START Information
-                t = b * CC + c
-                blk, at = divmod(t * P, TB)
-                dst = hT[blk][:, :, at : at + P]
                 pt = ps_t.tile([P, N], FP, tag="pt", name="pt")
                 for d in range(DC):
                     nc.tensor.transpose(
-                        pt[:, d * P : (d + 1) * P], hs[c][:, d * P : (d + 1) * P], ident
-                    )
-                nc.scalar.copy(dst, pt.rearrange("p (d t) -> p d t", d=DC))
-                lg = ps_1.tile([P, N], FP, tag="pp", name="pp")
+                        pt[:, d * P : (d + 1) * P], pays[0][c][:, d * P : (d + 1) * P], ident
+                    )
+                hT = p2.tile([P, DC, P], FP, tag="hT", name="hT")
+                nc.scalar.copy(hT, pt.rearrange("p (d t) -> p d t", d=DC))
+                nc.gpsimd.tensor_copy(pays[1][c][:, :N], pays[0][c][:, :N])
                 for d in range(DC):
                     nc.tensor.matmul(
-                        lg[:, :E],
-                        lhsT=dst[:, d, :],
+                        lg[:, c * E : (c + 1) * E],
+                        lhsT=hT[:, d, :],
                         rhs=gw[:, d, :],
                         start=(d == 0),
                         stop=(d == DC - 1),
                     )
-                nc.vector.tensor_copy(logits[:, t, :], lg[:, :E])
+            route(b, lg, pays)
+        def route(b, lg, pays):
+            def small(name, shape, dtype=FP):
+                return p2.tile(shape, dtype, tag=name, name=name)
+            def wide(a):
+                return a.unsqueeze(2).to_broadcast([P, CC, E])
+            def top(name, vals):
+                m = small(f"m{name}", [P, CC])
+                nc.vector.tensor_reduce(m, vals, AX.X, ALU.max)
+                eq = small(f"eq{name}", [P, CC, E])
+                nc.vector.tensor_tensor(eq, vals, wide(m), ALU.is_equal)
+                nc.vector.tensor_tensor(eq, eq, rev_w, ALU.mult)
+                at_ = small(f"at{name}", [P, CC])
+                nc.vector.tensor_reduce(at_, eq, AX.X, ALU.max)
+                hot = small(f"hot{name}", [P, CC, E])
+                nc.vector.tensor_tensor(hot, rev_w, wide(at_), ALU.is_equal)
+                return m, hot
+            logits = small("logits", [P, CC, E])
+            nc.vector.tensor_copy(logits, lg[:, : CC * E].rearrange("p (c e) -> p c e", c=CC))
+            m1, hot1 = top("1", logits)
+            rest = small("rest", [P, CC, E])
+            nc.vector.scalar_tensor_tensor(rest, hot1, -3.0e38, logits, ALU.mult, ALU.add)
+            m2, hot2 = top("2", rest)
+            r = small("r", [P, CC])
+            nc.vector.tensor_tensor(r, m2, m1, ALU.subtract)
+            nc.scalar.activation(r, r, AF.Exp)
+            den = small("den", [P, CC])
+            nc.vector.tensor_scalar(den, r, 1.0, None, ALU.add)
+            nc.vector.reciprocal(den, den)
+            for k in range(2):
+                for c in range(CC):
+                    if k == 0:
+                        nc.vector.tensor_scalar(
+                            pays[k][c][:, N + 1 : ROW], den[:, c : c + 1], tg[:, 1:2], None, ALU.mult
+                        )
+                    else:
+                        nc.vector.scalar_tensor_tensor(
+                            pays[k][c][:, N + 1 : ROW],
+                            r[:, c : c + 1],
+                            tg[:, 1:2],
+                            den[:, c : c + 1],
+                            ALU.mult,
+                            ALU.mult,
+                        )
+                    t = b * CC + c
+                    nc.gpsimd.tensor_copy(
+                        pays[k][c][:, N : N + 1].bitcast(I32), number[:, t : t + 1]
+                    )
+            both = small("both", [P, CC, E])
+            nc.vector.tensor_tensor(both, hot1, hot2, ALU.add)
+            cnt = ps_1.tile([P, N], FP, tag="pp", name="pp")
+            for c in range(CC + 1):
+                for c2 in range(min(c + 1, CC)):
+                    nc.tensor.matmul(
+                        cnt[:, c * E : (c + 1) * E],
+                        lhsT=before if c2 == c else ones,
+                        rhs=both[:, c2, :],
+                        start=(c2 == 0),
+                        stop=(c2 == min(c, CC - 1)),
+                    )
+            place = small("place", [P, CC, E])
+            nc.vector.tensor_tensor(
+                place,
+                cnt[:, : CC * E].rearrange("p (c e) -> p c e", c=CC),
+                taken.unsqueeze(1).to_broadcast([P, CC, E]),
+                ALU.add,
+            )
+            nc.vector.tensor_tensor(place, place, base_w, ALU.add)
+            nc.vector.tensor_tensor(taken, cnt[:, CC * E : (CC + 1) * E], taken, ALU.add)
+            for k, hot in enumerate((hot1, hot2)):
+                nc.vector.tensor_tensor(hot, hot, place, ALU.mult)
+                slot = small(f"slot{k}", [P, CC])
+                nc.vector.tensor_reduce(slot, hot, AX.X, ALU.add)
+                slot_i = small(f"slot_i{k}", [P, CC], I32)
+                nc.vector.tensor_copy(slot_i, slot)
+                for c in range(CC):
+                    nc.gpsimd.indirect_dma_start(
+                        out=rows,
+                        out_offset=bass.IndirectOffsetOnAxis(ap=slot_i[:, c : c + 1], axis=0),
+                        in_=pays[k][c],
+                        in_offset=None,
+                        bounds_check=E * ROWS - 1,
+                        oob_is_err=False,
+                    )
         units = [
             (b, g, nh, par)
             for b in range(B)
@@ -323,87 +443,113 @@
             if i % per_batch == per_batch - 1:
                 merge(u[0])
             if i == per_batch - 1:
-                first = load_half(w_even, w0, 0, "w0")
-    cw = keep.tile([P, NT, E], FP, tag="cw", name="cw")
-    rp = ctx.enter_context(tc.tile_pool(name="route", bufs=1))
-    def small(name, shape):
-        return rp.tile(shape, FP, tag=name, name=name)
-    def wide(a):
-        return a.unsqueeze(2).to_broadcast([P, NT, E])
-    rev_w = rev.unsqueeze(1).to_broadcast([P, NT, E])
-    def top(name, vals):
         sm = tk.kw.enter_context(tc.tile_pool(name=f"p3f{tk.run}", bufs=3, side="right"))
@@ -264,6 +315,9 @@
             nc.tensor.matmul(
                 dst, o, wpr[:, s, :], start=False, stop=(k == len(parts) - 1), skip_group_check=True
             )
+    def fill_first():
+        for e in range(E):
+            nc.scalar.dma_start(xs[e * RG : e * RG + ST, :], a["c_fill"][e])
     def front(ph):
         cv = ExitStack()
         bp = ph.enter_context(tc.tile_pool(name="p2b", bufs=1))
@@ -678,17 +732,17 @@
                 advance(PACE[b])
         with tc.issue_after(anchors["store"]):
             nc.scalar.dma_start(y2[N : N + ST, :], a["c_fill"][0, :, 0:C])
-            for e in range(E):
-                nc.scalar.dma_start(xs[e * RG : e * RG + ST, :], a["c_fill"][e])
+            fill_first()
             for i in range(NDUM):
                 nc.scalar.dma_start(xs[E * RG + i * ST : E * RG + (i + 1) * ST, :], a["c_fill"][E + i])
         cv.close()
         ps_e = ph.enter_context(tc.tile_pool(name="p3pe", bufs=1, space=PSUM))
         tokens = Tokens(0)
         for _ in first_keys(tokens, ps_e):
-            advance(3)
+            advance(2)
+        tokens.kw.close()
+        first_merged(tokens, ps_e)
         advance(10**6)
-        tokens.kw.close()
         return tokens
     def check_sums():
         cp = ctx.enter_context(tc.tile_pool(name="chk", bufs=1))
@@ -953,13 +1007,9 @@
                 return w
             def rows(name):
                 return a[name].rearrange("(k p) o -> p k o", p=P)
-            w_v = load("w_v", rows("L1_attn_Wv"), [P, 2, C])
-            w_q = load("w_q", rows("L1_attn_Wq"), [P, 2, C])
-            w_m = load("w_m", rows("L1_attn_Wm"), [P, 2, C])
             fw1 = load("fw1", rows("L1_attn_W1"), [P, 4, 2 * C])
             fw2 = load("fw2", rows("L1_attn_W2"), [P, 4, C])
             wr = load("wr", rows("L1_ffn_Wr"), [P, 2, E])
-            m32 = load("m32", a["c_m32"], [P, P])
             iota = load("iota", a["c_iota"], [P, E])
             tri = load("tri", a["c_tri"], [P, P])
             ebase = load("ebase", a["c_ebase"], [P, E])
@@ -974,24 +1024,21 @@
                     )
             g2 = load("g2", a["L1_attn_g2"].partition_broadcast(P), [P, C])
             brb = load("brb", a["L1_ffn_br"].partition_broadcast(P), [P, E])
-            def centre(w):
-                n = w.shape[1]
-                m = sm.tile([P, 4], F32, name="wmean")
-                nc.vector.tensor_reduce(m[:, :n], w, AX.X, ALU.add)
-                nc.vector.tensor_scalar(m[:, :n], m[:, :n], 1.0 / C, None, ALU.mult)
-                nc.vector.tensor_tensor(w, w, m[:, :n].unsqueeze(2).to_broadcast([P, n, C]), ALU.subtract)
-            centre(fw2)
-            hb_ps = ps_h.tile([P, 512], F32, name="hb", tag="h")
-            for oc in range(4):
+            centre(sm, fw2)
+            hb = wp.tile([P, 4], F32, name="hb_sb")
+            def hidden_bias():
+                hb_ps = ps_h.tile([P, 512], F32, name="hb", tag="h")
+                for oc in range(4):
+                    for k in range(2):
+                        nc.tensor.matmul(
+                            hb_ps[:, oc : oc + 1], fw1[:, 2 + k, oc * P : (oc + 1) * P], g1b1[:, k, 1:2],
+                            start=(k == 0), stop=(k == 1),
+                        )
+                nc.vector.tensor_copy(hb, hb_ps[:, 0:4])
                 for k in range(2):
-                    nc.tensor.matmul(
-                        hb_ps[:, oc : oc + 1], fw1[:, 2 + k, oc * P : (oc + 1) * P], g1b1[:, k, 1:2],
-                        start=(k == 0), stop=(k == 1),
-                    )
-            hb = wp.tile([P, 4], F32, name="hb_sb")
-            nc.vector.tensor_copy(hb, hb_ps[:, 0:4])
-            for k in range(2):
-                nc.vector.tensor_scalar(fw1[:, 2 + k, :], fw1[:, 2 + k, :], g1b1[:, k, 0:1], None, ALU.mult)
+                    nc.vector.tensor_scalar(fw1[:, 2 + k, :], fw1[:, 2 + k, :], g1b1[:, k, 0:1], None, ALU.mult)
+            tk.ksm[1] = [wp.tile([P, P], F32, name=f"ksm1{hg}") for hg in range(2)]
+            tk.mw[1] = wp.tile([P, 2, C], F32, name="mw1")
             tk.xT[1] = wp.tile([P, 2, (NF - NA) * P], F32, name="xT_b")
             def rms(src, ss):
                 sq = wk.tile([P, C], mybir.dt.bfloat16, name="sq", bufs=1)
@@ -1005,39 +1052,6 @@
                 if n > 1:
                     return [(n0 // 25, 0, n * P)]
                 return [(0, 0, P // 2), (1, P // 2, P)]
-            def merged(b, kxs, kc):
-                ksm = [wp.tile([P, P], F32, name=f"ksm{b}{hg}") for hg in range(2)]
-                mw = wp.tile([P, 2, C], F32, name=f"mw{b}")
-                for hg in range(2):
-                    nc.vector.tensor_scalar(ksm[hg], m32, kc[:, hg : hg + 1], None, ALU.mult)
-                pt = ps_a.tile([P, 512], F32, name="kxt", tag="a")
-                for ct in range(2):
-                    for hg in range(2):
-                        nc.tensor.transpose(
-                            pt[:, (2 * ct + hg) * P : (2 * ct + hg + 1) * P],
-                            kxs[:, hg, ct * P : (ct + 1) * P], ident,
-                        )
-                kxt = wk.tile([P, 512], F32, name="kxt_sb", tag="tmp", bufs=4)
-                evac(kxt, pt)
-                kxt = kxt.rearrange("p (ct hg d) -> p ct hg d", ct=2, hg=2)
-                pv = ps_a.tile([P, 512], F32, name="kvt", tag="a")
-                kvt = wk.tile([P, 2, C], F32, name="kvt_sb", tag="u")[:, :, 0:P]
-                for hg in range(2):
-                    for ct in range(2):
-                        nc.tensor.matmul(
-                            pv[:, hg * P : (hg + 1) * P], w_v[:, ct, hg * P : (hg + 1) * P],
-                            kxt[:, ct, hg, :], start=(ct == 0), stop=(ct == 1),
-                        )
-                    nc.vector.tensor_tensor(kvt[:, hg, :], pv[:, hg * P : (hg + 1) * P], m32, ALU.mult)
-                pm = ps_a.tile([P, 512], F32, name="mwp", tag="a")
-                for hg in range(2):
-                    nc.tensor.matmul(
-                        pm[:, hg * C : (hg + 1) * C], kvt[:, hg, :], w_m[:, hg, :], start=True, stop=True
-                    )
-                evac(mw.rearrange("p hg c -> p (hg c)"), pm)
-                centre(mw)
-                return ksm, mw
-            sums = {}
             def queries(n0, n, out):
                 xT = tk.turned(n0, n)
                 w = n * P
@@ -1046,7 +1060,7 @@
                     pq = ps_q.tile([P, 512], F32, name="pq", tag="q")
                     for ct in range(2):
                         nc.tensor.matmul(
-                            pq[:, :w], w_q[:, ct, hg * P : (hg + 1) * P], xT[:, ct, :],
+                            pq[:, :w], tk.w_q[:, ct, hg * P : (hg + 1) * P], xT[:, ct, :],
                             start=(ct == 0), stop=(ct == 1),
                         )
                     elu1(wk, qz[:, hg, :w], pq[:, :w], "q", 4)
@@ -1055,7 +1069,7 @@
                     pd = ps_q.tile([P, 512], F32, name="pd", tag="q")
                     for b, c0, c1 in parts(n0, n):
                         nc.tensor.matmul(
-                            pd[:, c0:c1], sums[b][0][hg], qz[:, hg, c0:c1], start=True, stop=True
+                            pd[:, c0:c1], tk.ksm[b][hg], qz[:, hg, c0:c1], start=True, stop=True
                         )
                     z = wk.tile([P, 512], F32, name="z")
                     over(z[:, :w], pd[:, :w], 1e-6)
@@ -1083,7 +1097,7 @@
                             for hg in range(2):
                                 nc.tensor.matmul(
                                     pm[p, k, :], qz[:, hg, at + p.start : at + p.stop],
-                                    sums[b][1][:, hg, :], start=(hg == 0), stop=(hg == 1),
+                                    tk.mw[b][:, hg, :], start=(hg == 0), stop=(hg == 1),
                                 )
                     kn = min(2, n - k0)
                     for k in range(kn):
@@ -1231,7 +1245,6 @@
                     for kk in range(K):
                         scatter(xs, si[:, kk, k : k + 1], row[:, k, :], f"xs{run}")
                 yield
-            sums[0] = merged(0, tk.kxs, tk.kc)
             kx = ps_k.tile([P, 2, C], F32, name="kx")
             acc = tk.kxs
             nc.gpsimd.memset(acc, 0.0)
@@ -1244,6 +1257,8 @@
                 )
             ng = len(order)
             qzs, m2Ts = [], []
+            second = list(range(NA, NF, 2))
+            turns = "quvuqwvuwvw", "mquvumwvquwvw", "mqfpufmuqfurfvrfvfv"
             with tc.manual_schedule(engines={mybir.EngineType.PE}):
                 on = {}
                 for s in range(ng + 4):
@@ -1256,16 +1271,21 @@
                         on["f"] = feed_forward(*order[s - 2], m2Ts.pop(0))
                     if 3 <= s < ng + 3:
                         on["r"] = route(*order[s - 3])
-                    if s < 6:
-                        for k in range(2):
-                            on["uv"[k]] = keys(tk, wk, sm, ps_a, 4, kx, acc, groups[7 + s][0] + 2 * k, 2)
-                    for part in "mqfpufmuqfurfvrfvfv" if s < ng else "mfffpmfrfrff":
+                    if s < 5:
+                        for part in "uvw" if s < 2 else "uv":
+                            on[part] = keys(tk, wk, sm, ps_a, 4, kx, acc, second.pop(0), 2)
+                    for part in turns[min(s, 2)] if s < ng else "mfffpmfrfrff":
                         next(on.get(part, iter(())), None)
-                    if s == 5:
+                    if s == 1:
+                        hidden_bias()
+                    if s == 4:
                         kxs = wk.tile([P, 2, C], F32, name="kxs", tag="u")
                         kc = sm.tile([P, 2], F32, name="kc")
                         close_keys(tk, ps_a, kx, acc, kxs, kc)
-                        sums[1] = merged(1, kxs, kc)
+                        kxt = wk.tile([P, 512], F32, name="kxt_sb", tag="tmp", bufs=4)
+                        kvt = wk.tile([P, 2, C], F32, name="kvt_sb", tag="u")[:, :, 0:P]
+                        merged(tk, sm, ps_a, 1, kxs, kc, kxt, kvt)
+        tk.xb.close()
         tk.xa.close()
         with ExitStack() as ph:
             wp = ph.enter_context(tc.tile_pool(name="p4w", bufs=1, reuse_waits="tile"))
END Information
Exercise requirements:
Working from the entries above, filter out every line that lacks "matmul" and copy what remains.

Exercise solution:
                     nc.tensor.matmul(
+                    nc.tensor.matmul(
             nc.tensor.matmul(
+                        nc.tensor.matmul(
-                    nc.tensor.matmul(
-                        nc.tensor.matmul(
-                    nc.tensor.matmul(
                         nc.tensor.matmul(
                         nc.tensor.matmul(
                                 nc.tensor.matmul(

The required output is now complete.